The issue could arise, however, if police were to seek a court order or search warrant to collect a DNA sample from the suspect. At that point, they would need to describe the significance of the partial match to the convicted offender.

This possibility brings us to the second noteworthy point about equation (1). The “odds” (or the corresponding probability) are not the way to present the weight of the partial match. Consider the prior probability of a match in a small database, say, of size N=2. Prior to considering the partial match, why would one think that the probability of a database inhabitant being the sibling of the criminal who resides outside the database is 1/N = 1/2? It is quite improbable that the database of two people includes a relative of every criminal who leaves DNA at a crime-scene. The a priori probability for a small database must be closer to 0 than 1/N.

That the prior probability is less than 1/N is a general result. The only exception occurs when it is absolutely certain that a sibling of the perpetrator is in the database. On that assumption, prior odds of 1 to N-1 are not unreasonable. But that assumption is entirely artificial, and to advise a magistrate that the posterior odds have the value computed according to (1) would be to overstate the implications of the partial match.
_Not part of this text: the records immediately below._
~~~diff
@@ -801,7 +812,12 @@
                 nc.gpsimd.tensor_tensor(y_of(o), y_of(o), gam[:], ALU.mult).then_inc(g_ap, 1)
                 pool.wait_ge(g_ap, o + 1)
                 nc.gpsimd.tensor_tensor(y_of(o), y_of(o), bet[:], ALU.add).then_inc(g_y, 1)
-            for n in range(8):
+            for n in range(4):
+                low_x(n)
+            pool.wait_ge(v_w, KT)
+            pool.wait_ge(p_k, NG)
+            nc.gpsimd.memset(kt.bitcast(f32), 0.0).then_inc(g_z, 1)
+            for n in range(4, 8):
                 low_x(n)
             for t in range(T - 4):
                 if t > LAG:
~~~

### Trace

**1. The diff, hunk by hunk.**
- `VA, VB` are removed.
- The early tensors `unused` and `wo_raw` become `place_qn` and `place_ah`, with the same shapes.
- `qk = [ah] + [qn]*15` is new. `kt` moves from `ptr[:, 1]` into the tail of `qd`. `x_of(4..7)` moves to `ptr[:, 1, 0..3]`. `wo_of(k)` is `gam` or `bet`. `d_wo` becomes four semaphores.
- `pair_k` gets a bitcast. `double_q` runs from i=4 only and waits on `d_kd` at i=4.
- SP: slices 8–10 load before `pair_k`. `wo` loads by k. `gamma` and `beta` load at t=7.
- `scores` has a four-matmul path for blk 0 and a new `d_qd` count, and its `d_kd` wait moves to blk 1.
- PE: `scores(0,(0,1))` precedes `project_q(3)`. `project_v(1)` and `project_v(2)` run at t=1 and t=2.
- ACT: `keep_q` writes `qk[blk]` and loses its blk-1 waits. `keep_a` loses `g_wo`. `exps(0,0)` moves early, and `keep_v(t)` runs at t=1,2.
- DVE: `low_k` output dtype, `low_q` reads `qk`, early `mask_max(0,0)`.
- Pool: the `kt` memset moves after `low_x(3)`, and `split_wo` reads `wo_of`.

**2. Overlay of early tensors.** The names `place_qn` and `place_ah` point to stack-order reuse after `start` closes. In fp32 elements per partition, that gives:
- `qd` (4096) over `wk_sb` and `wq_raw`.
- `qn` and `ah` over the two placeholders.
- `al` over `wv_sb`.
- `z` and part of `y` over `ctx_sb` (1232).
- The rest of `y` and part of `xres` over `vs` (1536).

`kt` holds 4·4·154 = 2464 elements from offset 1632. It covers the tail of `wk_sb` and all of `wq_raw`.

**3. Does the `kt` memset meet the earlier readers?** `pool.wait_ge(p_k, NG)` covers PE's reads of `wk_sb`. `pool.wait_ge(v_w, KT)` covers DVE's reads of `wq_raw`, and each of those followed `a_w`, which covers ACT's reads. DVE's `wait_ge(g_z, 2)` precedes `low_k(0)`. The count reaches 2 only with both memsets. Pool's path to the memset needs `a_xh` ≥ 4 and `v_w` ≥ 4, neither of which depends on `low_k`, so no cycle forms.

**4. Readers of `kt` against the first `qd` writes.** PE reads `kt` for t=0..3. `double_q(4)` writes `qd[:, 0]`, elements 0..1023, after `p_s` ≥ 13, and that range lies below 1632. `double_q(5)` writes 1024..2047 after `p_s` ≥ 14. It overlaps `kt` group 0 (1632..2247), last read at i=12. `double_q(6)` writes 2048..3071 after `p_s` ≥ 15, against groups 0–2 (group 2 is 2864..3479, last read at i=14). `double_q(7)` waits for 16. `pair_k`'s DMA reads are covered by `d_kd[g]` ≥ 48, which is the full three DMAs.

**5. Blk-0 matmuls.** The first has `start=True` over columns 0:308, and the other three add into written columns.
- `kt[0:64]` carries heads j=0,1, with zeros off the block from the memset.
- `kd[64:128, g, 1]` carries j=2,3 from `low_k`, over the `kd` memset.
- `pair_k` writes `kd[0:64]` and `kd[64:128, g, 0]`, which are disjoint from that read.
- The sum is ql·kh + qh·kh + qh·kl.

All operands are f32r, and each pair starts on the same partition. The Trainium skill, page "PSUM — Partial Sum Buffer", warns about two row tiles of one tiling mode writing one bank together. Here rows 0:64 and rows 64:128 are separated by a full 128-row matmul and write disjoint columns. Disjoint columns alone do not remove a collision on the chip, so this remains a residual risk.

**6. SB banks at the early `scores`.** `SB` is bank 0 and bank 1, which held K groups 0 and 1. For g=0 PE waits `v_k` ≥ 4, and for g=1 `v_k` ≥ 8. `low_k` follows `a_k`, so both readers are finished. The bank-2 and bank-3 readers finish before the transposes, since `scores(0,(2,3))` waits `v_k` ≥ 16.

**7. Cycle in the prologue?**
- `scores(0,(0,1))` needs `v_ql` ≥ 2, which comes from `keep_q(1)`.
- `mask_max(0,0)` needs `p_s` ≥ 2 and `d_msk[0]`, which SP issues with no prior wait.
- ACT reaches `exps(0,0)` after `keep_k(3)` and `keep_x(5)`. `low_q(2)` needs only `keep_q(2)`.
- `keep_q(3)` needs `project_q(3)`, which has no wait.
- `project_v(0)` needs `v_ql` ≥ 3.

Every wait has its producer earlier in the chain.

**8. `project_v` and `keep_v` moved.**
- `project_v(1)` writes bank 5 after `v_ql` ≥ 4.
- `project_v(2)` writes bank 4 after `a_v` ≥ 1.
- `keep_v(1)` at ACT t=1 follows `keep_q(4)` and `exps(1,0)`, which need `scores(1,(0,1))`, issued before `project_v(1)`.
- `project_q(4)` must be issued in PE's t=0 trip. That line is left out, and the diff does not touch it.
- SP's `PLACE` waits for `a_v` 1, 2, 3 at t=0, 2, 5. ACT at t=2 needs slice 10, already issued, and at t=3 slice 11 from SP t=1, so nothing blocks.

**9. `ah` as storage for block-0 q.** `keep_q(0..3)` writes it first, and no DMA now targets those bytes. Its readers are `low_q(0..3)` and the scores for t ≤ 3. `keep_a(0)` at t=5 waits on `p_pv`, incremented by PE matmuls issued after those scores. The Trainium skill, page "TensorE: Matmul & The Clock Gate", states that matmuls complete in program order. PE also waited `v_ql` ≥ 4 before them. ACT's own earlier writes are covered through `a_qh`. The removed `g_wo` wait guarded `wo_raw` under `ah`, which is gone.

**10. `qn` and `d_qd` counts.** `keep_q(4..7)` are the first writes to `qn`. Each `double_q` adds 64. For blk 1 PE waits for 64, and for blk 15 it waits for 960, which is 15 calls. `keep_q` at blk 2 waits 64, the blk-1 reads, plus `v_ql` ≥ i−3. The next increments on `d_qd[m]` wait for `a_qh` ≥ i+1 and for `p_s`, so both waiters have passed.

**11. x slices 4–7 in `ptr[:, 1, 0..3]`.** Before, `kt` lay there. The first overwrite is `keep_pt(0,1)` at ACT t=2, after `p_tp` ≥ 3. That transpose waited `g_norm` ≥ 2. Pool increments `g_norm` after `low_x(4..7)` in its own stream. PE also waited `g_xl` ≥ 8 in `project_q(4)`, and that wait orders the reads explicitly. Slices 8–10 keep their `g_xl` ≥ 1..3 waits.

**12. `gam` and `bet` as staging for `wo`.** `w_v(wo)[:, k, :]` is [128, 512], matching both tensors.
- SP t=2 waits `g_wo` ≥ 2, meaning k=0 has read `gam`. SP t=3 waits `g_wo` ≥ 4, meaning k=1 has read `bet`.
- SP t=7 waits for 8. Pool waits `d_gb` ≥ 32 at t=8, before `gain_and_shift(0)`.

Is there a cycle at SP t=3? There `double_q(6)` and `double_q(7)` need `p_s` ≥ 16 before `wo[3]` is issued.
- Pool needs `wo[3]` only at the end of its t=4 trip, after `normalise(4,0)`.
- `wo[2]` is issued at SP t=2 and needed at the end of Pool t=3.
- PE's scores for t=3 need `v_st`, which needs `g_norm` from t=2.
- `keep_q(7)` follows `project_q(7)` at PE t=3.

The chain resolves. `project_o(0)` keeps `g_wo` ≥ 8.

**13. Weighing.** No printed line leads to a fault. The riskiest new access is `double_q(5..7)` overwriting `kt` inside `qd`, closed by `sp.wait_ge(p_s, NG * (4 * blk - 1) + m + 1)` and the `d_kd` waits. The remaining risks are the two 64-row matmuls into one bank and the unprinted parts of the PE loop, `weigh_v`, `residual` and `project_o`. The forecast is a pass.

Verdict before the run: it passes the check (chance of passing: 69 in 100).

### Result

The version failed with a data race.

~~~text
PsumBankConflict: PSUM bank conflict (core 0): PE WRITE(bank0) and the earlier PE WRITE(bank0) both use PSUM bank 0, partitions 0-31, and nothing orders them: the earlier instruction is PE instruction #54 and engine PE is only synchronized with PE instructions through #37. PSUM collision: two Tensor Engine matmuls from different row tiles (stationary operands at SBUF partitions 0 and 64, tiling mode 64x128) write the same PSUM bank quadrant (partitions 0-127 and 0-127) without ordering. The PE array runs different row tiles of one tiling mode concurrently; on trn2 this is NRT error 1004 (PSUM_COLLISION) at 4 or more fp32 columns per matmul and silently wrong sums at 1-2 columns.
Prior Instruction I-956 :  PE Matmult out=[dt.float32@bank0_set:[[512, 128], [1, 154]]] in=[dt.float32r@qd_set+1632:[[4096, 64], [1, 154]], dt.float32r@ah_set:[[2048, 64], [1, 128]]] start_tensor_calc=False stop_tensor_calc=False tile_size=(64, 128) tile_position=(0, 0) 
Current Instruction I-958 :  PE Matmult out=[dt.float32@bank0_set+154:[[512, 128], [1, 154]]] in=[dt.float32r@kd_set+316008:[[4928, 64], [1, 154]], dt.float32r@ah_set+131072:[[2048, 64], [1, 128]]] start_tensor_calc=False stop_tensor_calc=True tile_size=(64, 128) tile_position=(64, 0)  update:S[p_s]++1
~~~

The third thing to note about dividing by N is that it accomplishes nothing in producing a viable list of partially matching profiles in a DNA database trawl. The straightforward approach is to produce a short list of candidates in the database whose first-degree relatives might be the source of the crime-scene sample. The minimum value of LRautosomal x LRY-STR should be large enough to keep the two conditional error probabilities (including a candidate when there is no relationship, and not including a candidate when there is a relationship) small. This threshold value does not depend on N. (A later speaker made this observation.)

Equation (1), it seems, is useless. Instead, the magistrate should be told the value of the LR and how often such large LRs would occur when a crime-scene sample comes from a relative versus how often it would occur when it comes from an related person.


1. David H. Kaye, 2009, Rounding Up the Usual Suspects: A Legal and Logical Analysis of DNA Database Trawls, North Carolina Law Review, 87(2), 425-503.